There are other benefits that come from a good ILIT.  Setting up the ILIT can take care of life insurance policies.  These policies are usually paid out in full right after you pass away, which means that the money from the trust will be available when needed to pay for your estate taxes.  This can prevent the sale of your tangible assets and leave more money for your heirs.
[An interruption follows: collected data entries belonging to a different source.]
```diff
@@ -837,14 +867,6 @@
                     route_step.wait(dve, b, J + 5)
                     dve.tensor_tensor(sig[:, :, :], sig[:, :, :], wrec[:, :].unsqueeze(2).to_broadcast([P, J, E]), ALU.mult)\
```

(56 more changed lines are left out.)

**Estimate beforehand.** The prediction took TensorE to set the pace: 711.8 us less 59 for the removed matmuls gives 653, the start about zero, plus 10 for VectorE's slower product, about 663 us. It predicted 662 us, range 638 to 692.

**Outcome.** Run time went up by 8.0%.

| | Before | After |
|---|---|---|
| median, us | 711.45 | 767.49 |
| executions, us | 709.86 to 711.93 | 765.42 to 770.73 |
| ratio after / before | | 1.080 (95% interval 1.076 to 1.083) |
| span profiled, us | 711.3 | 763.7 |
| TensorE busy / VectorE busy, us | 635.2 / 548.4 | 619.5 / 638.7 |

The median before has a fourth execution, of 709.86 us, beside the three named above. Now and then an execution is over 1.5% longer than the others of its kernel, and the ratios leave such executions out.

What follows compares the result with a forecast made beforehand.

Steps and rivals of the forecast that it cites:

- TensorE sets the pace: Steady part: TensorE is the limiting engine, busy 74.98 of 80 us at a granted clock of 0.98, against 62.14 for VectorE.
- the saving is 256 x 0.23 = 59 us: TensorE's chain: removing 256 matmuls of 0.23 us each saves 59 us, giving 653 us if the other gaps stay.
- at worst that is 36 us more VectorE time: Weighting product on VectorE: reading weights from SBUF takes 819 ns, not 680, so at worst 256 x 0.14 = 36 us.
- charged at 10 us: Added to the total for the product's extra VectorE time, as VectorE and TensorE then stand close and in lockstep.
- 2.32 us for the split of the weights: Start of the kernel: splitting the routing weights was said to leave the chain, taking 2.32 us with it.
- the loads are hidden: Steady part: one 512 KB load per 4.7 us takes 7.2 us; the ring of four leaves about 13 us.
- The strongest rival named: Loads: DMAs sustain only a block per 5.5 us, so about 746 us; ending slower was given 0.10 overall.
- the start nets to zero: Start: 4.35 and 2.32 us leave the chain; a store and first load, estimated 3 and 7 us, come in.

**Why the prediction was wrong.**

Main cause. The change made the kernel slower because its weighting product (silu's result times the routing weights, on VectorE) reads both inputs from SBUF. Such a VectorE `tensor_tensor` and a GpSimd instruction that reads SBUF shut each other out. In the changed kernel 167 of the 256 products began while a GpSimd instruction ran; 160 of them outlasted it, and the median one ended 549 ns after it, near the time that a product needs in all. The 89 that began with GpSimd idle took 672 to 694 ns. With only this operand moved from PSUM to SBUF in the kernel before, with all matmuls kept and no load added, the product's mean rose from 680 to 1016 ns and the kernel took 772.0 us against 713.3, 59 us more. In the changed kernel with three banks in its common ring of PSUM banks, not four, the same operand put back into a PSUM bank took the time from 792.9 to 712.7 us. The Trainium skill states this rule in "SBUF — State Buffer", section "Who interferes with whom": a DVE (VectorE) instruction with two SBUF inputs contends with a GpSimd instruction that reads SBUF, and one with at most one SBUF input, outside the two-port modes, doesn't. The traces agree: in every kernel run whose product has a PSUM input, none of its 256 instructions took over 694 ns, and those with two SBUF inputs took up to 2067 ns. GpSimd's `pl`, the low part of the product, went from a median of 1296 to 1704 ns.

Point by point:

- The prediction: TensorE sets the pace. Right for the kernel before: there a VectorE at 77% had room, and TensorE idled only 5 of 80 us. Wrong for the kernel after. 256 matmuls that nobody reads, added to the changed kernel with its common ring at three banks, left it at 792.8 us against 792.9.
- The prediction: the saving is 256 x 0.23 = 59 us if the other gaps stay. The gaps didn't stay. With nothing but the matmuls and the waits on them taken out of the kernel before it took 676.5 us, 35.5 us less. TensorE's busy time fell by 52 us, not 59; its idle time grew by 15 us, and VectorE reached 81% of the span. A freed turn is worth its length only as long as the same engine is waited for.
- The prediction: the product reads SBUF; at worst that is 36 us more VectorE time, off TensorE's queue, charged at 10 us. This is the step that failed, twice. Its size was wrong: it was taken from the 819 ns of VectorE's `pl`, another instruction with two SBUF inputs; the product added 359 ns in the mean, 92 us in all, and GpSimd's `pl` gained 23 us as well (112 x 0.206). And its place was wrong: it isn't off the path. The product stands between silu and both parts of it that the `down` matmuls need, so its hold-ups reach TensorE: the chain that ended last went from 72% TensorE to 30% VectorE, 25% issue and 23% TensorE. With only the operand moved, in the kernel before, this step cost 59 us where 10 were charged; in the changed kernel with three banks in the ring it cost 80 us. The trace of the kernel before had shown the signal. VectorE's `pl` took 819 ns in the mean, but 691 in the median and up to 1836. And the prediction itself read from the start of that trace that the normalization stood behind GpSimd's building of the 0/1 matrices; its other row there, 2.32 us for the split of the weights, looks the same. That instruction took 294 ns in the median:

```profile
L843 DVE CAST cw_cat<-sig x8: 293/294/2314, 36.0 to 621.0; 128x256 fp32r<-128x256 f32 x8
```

However,  once the ILIT is set up, the money inside it cannot be withdrawn for any reason by you or your spouse.

 

You do need to name a trustee for your ILIT, and this trustee cannot be you or your spouse.  If you name yourself or your spouse as trustees of your ILIT, the IRS is likely to conclude that your assets have not in fact left your estate and everything covered by the ILIT will be included in your estate tax.


One way that is recommended to find a Trustee for your ILIT is to make a bank or other institution your Trustee.  This is called a “Corporate Trustee” .  It is the duty of the trustee to manage the money you have in your trust.  For instance, the Trust will send you a bill for you life insurance policy; you then pay the life insurance policy to the Trustee and the Trustee sends it on to your life insurance company.
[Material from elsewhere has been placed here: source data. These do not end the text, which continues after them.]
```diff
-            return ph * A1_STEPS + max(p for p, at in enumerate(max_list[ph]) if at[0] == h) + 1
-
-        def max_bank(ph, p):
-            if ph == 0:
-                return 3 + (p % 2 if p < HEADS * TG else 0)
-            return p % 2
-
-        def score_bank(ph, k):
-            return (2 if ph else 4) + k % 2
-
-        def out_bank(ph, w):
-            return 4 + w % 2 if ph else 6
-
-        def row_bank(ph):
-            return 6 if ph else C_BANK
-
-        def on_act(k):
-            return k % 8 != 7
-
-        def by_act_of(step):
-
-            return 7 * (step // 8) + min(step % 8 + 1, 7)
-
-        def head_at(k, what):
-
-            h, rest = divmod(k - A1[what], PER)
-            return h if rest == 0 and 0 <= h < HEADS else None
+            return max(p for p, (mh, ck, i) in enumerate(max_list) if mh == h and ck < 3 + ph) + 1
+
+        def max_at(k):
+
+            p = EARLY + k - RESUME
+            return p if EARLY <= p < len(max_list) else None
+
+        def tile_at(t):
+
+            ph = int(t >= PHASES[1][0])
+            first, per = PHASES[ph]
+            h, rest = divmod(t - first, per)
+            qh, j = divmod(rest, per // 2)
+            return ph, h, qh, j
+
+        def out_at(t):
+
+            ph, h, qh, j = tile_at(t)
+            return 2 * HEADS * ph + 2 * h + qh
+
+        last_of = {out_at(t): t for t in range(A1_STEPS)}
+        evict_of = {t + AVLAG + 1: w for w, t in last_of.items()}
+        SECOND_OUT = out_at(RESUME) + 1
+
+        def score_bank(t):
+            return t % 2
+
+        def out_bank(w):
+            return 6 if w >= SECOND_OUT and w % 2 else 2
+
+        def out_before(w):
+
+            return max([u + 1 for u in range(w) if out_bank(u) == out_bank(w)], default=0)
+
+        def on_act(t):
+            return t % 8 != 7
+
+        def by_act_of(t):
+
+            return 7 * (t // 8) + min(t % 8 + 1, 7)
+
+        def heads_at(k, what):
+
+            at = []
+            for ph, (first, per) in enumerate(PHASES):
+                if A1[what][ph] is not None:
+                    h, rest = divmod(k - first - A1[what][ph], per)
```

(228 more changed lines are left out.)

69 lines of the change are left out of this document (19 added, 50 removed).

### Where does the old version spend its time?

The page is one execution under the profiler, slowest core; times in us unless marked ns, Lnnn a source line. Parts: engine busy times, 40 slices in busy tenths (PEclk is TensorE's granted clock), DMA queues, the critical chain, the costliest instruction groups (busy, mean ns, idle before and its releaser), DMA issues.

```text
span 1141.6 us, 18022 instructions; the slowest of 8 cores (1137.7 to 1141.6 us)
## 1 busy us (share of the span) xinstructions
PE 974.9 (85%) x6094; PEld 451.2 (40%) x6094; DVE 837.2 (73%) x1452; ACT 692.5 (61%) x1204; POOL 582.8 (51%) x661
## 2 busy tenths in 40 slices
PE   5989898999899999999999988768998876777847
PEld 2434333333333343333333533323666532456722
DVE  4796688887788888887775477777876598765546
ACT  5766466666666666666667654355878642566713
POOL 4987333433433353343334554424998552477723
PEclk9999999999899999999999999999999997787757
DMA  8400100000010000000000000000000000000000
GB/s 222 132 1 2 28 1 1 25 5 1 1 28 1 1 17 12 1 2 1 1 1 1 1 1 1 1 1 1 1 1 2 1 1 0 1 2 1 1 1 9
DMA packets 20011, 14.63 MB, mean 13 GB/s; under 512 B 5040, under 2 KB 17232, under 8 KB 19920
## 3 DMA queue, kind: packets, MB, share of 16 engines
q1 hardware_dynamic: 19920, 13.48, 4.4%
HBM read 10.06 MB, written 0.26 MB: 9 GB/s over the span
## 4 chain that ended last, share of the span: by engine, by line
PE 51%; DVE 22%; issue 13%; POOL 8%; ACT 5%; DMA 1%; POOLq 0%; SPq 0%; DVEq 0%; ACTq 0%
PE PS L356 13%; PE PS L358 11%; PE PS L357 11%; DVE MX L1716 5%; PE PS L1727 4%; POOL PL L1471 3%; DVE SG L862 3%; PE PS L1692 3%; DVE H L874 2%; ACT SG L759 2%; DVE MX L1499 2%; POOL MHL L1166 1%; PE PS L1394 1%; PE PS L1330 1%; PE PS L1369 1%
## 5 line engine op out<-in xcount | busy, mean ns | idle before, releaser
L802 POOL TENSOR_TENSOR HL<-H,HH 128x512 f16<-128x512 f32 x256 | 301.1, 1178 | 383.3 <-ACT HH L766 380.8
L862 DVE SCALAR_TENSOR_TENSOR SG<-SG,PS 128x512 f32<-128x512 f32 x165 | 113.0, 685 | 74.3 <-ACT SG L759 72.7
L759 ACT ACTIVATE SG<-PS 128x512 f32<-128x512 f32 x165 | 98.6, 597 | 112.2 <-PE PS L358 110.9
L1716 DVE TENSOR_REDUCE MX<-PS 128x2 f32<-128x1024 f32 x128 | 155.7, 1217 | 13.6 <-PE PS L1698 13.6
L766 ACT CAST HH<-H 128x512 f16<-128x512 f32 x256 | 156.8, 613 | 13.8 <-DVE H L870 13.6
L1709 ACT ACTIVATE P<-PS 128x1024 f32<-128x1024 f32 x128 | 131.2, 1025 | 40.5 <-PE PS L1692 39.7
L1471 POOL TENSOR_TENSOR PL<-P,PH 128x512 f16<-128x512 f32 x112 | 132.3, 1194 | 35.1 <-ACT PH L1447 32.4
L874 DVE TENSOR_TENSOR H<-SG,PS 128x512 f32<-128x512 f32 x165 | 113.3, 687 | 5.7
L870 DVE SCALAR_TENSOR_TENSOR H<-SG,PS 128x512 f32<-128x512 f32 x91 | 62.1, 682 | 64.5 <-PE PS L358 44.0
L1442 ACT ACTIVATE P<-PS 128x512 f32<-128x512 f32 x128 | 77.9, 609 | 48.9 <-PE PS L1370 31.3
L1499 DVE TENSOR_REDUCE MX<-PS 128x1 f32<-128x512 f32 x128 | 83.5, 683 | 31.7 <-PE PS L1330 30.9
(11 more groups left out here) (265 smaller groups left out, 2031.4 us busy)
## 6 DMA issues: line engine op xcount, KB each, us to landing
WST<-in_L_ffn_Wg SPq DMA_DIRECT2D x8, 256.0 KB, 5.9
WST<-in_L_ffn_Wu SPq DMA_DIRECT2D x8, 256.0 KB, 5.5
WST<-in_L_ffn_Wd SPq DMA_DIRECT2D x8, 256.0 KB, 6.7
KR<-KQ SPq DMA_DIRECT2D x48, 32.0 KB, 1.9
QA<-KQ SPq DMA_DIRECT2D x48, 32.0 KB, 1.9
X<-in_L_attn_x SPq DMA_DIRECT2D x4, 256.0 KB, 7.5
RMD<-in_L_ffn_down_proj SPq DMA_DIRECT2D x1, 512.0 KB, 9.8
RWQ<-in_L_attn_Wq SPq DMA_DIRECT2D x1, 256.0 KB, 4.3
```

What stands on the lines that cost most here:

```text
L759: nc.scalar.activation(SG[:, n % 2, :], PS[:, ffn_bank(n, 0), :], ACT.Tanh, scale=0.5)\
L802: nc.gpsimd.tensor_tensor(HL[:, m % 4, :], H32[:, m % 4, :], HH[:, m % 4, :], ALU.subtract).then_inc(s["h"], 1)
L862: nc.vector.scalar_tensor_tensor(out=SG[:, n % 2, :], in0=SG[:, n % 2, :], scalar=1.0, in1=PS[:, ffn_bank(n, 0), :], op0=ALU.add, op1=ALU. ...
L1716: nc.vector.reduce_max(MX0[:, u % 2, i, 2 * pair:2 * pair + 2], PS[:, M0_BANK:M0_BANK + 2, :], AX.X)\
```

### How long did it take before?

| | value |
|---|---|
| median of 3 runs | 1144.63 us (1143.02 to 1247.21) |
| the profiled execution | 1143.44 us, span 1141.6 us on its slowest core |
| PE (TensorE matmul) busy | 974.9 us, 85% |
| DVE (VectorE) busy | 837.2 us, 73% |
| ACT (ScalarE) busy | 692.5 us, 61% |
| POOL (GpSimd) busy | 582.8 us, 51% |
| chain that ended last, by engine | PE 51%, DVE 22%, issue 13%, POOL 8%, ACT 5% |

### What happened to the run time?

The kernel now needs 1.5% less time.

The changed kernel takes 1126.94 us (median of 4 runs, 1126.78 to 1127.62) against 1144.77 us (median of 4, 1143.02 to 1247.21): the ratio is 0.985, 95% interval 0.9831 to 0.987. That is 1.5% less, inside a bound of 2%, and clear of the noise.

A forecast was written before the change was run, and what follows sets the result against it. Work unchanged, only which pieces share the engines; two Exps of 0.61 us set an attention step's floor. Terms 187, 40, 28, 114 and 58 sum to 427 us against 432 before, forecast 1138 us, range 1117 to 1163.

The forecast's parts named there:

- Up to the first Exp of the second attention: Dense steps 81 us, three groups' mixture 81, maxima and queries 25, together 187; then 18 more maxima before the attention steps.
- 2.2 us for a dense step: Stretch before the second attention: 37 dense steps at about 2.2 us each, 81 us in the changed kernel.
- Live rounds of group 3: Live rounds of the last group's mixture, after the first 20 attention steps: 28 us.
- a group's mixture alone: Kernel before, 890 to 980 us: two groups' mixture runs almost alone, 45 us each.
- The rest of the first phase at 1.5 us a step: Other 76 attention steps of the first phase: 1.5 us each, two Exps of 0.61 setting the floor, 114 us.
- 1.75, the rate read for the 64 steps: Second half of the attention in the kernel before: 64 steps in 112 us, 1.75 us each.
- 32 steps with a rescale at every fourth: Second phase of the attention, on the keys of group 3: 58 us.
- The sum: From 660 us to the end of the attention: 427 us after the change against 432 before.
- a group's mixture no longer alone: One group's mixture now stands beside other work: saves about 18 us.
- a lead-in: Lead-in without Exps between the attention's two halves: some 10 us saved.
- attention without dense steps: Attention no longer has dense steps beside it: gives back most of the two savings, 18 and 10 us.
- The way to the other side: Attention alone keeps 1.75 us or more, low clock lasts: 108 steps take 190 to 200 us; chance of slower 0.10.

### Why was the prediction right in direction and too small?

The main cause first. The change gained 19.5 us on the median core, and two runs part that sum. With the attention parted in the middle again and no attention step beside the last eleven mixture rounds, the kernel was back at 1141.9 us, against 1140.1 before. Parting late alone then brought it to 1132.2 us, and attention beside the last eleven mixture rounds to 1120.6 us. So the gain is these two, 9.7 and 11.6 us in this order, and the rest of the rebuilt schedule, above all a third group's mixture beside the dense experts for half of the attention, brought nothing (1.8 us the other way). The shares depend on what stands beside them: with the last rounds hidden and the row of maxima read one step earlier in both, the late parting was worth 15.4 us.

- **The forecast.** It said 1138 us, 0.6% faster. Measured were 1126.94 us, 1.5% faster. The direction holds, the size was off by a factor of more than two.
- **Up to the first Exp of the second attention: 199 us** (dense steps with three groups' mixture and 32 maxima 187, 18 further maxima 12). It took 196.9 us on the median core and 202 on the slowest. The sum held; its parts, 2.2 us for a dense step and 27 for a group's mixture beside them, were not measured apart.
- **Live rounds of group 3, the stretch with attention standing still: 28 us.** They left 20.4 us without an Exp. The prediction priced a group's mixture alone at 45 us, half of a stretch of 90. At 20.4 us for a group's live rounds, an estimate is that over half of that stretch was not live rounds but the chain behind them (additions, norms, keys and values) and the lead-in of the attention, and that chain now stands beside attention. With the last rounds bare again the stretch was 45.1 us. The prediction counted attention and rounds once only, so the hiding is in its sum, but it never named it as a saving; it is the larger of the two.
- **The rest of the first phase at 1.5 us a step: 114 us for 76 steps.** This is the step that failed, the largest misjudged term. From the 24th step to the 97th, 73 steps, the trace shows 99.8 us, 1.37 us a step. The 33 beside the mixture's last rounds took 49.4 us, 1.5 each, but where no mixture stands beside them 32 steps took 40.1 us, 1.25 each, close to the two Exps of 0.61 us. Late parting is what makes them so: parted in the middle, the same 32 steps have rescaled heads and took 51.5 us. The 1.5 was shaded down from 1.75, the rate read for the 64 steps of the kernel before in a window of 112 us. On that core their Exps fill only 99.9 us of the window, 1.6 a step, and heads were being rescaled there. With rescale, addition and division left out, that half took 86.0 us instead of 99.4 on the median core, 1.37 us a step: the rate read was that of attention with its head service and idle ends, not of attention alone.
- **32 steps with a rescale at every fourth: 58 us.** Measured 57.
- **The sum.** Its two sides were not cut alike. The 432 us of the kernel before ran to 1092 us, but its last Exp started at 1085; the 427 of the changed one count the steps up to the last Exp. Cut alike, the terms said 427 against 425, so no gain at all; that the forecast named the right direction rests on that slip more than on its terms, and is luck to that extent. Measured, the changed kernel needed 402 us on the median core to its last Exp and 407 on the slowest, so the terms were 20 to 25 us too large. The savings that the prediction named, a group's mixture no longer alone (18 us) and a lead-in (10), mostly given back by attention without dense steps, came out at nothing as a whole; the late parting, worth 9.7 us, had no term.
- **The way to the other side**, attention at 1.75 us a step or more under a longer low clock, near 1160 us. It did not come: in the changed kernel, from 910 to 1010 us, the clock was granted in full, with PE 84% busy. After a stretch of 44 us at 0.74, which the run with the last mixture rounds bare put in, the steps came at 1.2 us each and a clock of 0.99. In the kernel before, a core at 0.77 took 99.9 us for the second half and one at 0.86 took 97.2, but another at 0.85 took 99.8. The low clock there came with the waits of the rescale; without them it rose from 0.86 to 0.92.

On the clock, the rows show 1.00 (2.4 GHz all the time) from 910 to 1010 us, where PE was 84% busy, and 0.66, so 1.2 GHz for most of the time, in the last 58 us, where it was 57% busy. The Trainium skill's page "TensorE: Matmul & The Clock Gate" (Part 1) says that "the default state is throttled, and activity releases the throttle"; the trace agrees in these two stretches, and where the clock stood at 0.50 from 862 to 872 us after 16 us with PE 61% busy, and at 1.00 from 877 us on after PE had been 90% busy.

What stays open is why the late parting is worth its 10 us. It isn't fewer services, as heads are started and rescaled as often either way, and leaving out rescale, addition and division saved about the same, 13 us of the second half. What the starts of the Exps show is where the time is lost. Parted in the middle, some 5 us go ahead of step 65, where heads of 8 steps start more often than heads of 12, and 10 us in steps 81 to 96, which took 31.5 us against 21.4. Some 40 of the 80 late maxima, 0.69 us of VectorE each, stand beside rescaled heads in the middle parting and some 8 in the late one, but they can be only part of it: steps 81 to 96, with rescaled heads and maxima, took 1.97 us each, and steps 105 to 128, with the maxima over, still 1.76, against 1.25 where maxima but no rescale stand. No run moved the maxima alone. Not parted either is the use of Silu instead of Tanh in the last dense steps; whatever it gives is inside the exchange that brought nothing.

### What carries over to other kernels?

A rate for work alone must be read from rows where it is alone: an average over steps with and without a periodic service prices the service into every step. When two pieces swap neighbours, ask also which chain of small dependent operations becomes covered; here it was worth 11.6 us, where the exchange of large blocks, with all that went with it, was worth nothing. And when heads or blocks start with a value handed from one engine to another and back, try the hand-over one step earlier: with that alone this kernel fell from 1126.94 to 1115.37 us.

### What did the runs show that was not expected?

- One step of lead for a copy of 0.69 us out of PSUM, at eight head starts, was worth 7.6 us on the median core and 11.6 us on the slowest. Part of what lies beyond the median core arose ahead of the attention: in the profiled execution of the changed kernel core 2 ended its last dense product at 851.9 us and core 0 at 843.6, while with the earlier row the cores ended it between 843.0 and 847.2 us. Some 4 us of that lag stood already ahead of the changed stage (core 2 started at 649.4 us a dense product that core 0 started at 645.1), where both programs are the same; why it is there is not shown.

  Having a Corporate Trustee will discourage the IRS from taking an interest in your life insurance policy.  The payment for the insurance policy will be handled as a gift. Your Tax Professional can explain in more detail, because the details are regulated by the IRS and they change every year. If you need a tax professional, as opposed to a Tax Preparer, Wealthy Living for Me in Durham, NC can help you find a reliable Tax Firm.  The tax professionals that Wealthy Living  For Me in North Carolinamay refer you to may include an Accountant.  Accountants are able to function as a Tax Preparer, but they are much more than that. 

 

Gifts of money, which are used to fund the ILIT, are regulated by the IRS.  In order to find out how much you can contribute to your ILIT without paying a penalty on the gift, you need to talk to an experienced tax attorney.  Wealthy  Living for Me in Durham, North Carolina can refer you to someone who can explain how much the IRS will allow you to gift to the ILIT without affecting the amount you can give to someone else.  This means that depending on how much you spend on Life Insurance, the amount you spend for that purpose will not be noticed by the other people you send gifts to.

 

One point of the ILIT is that this type of trust is designed to allow you to retain control over your estate.  For example, if you were to allow your child to be beneficiary of the money, that child could use the money in the policy before you passed away, leaving you unprotected.  This is one of the reasons it is wiser to go to an experienced tax professional, like the ones recommended by Wealthy Living For Me.